During the period leading to this economic setback, the banks in the USA had started providing loans to people of questionable credit (therefore, the name sub-prime meant the borrowers were not prime or considered creditworthy).

These banks also provided people loans up to 100% value of the houses they bought.

The government also pushed this credit because the median GDP in the USA was not growing in the last two decades.

Also, home loan interest rates had nearly reached zero during this time. Therefore, owning a house was considered an American dream which was thought to fuel the economic activity in the country by policymakers.

Further, it was exaggerated by the Gramm-Rudman Act, which allowed banks to trade in profitable derivatives that were eventually sold to investors.

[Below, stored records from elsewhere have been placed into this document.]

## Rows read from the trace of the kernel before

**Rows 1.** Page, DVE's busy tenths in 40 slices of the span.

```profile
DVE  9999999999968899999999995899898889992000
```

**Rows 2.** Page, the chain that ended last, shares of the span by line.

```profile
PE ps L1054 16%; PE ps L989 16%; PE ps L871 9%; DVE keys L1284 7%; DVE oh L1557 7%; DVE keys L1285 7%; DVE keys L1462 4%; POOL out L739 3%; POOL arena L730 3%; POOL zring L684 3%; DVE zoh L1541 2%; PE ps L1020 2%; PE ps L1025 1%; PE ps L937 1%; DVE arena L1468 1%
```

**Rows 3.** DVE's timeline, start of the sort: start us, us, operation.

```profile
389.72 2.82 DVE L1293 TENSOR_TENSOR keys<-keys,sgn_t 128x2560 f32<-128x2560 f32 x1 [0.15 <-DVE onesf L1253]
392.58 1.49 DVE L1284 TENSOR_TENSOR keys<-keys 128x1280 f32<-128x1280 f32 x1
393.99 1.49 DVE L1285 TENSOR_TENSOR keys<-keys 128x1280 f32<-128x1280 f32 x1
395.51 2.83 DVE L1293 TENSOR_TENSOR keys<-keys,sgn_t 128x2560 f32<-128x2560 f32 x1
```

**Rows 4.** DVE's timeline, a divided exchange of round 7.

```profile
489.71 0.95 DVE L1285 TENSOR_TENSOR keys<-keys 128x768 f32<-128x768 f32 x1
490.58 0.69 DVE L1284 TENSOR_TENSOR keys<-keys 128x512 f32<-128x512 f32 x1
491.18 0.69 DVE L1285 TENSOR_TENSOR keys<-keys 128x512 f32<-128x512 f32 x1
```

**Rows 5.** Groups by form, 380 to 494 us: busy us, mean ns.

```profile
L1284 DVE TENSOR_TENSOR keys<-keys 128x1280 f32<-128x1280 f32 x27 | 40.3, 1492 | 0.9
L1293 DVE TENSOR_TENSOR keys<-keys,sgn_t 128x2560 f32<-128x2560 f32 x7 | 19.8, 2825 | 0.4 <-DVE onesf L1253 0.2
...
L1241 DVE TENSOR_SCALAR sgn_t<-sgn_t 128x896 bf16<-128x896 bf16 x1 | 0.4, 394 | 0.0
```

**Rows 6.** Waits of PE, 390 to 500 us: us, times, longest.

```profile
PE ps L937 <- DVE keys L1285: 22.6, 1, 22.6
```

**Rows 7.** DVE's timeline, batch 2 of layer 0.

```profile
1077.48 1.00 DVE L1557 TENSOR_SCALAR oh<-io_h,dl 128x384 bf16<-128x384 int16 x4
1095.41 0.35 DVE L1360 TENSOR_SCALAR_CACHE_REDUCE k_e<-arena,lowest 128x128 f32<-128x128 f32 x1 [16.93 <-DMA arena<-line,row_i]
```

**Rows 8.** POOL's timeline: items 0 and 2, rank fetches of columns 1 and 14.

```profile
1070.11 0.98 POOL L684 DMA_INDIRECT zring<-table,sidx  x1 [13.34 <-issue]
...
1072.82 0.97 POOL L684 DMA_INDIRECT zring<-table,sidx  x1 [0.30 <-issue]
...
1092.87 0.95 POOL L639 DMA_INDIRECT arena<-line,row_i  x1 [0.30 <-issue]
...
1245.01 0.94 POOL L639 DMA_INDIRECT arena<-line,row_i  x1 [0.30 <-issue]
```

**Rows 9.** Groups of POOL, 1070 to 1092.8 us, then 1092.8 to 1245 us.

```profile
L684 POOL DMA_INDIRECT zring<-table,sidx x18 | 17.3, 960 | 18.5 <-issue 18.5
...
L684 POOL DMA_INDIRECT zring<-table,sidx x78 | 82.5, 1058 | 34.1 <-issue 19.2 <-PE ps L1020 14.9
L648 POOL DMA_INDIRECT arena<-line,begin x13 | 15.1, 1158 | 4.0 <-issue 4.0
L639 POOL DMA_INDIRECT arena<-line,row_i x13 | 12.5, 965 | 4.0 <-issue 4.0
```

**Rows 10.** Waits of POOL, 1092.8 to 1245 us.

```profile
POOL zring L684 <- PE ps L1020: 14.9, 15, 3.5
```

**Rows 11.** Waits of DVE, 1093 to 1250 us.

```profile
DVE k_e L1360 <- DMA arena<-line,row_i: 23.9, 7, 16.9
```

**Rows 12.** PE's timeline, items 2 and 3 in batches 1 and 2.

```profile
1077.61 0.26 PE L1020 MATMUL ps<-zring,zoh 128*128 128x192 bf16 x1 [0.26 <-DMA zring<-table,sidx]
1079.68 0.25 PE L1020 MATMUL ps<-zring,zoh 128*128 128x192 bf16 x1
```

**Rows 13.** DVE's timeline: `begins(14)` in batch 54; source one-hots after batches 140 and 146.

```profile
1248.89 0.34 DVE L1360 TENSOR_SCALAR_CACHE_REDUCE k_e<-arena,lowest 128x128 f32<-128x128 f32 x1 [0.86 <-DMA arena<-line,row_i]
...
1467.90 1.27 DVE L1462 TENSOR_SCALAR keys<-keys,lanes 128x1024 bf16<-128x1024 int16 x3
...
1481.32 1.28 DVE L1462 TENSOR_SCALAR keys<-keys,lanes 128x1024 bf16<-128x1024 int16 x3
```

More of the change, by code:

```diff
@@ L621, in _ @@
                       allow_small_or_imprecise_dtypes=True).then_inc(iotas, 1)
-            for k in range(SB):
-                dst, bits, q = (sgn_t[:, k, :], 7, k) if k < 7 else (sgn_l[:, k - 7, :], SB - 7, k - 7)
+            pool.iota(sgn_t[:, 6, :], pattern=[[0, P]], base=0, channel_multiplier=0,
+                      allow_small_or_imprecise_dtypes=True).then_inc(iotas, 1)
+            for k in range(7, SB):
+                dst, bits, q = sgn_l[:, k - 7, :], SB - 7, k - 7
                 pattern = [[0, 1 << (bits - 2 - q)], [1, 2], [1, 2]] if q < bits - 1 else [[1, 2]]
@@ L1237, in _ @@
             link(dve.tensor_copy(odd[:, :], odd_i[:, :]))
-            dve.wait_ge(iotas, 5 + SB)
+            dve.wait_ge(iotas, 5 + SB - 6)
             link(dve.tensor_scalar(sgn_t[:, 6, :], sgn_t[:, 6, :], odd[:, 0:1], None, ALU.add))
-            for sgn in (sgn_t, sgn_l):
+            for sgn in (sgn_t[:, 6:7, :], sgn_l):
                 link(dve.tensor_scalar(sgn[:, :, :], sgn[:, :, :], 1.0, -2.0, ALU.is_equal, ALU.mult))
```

These securities, popularly known as Mortgage Backed Securities (MBS), were backed by home loans as collaterals.

The MBS became so popular that all institutional investors worldwide, such as hedge funds, mutual funds and even pension funds, started to purchase these securities.

Pension funds considered these to be safe as they had enjoyed an AAA credit rating, and at the same time, these were insured by credit default swaps (CDS).

American International Group (AIG) sold these swaps during this time.

However, when the housing prices started to correct, these bought derivatives also started losing value.

Banks became cautious at this juncture and knew they would have to bear the brunt.

Credits in the markets froze as these banks were reluctant to lend to each other during such times simply because they did not want to absorb mortgages that were worthless as collateral.

Finally, the London Interbank Offered Rate (LIBOR) rose substantially. This led to panic in the markets throughout.

You may want to know 2008 Market Crash - The Global Financial Crisis

The Fall of Lehman Brothers

Lehman Brothers, one of the largest investment banks in the USA, collapsed on September 15, 2008, as they had too many toxic assets in their books. (Bear Stearns, one of the other biggest investment banks, was saved from bankruptcy earlier as JP Morgan Chase acquired it at $2 per share from the highs of double digits. The Federal Reserve also facilitated this deal).

The crisis occurred despite the Federal Reserve and Treasury Department's efforts to prevent it. This is when the housing price was corrected by more than 30% in the United States.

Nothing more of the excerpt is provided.